Systems biology approach identifies nutrient regulation of biological clock in plants

The study will appear in the latest issue of the Proceedings of the National Academy of Sciences. This hypothesis derived from multi-network analysis of Arabidopsis genomic data, and validated experimentally, has shed light on how nutrients affect the molecular networks controlling plant growth and development in response to nutrient sensing.

The study was conducted by a team of researchers at New York University’s Center for Genomics and Systems Biology, Chile’s Pontificia Universidad Católica de Chile, Dartmouth College, and Cold Spring Harbor Labs. The study’s lead authors are Rodrigo A. Gutiérrez of the Pontificia Universidad Católica de Chile and Gloria Coruzzi of NYU’s Center for Genomics and Systems Biology.

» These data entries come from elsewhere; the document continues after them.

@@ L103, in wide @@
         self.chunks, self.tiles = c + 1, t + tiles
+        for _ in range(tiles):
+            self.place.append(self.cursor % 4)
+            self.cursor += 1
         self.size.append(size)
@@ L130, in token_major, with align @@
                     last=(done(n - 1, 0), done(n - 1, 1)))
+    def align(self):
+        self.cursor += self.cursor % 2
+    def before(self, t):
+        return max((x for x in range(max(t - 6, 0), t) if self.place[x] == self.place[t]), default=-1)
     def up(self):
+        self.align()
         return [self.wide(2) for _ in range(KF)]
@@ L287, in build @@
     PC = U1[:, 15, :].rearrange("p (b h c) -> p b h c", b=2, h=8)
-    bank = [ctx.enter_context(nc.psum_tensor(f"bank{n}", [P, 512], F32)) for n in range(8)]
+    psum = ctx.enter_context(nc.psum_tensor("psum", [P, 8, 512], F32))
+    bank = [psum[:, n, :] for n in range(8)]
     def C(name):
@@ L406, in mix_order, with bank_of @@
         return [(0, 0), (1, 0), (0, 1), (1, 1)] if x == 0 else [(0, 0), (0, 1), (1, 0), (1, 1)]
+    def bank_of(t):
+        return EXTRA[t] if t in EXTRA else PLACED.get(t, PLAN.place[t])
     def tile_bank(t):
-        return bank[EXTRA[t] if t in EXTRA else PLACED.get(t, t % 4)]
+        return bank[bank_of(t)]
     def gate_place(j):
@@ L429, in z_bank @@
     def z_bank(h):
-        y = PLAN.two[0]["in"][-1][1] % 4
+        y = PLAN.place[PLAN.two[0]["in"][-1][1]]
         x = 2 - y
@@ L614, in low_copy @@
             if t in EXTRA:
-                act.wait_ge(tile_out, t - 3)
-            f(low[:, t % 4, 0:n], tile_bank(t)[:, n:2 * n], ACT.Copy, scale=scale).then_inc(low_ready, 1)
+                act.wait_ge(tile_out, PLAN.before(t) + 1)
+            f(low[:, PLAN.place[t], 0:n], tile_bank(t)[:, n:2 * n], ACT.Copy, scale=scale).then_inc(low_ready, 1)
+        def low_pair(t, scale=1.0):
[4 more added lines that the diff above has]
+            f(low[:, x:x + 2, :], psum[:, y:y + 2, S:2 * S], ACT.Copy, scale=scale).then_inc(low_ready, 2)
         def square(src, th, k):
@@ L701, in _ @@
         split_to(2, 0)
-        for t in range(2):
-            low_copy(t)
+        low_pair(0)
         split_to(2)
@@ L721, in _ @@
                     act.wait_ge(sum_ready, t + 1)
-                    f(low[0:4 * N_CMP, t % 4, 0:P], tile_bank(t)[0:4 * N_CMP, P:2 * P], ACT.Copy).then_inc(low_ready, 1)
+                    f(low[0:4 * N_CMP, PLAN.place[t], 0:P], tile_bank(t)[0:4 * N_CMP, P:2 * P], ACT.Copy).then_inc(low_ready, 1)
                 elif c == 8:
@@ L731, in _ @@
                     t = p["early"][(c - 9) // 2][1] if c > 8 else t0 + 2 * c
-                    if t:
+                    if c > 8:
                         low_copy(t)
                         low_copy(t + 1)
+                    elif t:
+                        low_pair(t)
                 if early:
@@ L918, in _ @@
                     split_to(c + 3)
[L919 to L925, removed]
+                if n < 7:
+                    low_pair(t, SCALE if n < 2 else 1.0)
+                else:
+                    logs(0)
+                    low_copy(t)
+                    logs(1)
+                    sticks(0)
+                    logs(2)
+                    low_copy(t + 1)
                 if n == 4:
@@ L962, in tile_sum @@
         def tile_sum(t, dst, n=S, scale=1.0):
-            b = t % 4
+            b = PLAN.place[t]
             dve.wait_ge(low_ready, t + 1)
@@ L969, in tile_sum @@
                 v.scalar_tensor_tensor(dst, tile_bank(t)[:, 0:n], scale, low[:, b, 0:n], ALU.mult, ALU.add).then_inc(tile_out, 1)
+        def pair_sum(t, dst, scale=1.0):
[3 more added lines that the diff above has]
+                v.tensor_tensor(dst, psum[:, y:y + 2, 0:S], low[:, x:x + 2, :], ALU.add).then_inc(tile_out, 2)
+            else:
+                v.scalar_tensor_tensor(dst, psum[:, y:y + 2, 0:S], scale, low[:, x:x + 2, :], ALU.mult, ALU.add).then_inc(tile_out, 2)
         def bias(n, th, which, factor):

They note that the systems biology approach to uncovering nutrient regulated gene networks provides new targets for engineering traits in plants of agronomic interest such as increased nitrogen use efficiency, which could lead to reduced fertilizer cost and lowering ground water contamination by nitrates.

Scientists have previously studied how nitrogen nutrients affect gene expression as a way to understand the mechanisms that control plant growth and development. Nitrogen is an essential nutrient and a metabolic signal that is sensed and converted, resulting in the control of gene expression in plants. In addition, nitrate has been shown to serve as a signal for the control of gene expression in Arabidopsis, the first flowering plant to have its entire genome sequenced. There is existing evidence, on a gene-by-gene basis, that products of nitrogen assimilation, the amino acids glutamate (Glu) or glutamine (Gln), might serve as signals of organic nitrogen status that are sensed and in turn regulate gene expression.

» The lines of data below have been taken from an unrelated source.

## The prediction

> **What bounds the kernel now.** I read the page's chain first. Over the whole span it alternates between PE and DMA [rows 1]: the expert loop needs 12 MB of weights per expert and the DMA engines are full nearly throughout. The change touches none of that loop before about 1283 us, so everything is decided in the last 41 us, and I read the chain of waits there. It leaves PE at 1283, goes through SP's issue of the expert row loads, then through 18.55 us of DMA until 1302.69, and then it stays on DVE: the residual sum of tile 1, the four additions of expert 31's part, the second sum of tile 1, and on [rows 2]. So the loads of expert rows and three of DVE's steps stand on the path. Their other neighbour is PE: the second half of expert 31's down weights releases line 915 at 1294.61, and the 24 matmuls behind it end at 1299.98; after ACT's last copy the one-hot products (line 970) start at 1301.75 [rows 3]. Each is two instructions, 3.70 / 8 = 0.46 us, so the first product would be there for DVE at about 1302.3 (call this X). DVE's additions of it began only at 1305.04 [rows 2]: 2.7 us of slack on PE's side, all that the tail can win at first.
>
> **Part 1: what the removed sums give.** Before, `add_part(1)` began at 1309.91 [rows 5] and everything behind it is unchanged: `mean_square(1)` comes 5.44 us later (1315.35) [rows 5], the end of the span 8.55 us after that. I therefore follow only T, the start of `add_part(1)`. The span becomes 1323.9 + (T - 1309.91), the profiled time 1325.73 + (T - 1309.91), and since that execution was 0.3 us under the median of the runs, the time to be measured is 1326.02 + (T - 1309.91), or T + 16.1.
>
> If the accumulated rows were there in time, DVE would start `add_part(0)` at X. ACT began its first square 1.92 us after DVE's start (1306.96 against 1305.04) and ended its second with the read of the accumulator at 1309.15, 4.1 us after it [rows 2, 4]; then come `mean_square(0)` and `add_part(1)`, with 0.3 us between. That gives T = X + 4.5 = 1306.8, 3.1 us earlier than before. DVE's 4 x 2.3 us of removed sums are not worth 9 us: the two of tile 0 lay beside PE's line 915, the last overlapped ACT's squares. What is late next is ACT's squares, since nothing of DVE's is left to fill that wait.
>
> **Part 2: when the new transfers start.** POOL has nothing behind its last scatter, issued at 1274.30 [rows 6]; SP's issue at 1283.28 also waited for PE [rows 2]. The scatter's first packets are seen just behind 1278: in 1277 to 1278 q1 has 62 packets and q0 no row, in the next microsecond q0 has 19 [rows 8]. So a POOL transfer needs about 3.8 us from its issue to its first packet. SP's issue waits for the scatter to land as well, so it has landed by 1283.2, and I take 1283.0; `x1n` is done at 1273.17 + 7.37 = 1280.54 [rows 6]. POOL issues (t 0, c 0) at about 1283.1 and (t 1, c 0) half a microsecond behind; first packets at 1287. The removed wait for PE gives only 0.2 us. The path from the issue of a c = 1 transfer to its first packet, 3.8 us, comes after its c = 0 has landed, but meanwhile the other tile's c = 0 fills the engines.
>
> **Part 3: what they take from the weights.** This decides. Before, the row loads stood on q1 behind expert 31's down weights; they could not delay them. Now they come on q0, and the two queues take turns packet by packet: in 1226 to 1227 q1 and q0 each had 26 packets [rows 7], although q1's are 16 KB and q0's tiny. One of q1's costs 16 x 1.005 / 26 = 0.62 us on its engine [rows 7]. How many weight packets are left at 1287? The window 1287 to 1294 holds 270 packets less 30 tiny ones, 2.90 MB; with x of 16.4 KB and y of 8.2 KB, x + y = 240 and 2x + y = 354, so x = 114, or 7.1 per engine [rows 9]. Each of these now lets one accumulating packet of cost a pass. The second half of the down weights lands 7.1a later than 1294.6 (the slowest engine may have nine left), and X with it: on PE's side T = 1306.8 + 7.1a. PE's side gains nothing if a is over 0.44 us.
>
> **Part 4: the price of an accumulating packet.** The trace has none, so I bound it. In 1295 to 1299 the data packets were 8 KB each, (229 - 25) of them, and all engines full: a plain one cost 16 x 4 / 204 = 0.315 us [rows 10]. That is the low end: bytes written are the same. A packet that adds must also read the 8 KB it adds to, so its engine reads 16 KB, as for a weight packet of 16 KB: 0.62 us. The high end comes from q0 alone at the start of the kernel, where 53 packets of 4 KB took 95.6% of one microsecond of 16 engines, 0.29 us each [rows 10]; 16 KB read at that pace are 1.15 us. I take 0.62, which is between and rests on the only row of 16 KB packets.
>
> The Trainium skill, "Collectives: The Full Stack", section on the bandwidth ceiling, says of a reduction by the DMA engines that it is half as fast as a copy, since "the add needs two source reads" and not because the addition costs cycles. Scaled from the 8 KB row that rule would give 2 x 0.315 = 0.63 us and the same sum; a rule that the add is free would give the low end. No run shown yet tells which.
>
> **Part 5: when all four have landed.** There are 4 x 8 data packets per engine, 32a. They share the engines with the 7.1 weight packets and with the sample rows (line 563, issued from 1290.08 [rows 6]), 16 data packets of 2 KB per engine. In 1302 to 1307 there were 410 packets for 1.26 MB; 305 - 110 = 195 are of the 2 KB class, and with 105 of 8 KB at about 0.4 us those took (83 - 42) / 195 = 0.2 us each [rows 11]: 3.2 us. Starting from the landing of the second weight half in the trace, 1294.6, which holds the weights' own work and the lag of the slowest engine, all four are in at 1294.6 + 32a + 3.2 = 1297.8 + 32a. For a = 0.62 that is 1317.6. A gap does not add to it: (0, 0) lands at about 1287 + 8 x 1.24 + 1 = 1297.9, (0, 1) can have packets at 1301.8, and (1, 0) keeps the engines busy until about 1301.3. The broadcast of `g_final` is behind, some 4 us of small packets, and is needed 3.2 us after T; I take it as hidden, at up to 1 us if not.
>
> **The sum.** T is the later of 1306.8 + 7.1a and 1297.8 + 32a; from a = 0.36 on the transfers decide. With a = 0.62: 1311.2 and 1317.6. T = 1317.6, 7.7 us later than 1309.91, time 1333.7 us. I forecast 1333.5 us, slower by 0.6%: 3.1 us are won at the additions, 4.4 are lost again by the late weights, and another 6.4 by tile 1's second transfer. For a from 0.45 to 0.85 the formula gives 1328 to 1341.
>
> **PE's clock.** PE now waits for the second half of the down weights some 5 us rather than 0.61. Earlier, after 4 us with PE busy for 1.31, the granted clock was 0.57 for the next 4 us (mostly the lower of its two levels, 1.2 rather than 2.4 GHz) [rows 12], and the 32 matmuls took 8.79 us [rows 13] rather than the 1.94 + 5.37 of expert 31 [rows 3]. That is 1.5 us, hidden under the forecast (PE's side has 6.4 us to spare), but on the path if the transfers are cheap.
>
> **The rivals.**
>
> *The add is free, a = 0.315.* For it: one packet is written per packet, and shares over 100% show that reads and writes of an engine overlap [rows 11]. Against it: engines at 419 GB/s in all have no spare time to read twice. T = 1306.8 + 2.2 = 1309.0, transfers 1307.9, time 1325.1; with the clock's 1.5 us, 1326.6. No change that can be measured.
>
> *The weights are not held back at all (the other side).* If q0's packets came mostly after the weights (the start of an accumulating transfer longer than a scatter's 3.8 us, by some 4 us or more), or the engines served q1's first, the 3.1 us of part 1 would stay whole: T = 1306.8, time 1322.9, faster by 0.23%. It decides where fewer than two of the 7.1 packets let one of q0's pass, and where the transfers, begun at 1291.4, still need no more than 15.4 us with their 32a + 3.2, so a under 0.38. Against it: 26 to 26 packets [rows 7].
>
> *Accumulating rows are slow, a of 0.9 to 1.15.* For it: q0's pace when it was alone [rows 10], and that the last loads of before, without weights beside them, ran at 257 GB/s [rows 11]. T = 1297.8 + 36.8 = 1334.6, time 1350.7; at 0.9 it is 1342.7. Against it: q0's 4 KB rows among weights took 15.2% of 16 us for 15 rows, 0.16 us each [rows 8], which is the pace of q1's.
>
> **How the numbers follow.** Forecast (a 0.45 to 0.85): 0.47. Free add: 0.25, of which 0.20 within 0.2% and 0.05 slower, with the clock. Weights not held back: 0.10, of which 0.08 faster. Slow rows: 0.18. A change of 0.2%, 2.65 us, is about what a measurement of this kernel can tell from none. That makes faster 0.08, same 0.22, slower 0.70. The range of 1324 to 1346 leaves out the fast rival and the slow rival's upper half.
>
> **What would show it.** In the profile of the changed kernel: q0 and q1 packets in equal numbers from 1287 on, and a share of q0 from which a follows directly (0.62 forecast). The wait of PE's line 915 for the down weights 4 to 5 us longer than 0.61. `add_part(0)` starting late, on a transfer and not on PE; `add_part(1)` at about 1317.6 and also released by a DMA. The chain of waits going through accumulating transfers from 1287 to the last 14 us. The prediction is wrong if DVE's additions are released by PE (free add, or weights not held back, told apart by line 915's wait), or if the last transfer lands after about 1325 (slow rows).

To identify genome-wide responses to such organic nitrogen signals, the researchers treated Arabidopsis seedlings with inorganic nitrogen (N) in both the presence and the absence of chemicals that inhibit the assimilation into organic N and conducted a genome-wide analysis of all genes whose expression responds to inorganic or organic forms of nitrogen. Using an integrated network model of molecular interactions for Arabidopsis–constructed by the researchers–in which approximately 7,000 genes are connected by 230,000 molecular interactions, they uncovered a sub-network of genes regulated by organic nitrogen that includes a highly connected network “hub” CCA1, which controls a plant’s biological clock, and target genes involved in nitrogen assimilation.

The findings thus provide evidence that plant nutrition, like animal nutrition, is tightly linked to circadian, or biological clock, functions as scientists have previously hypothesized. Other researchers have recently found that the central clock gene Per2 is necessary for food anticipation in mice. This study indicates that nitrogen nutrition affects CCA1, the central clock gene of plants, suggesting nutritional regulation of the biological clock occurs in plants.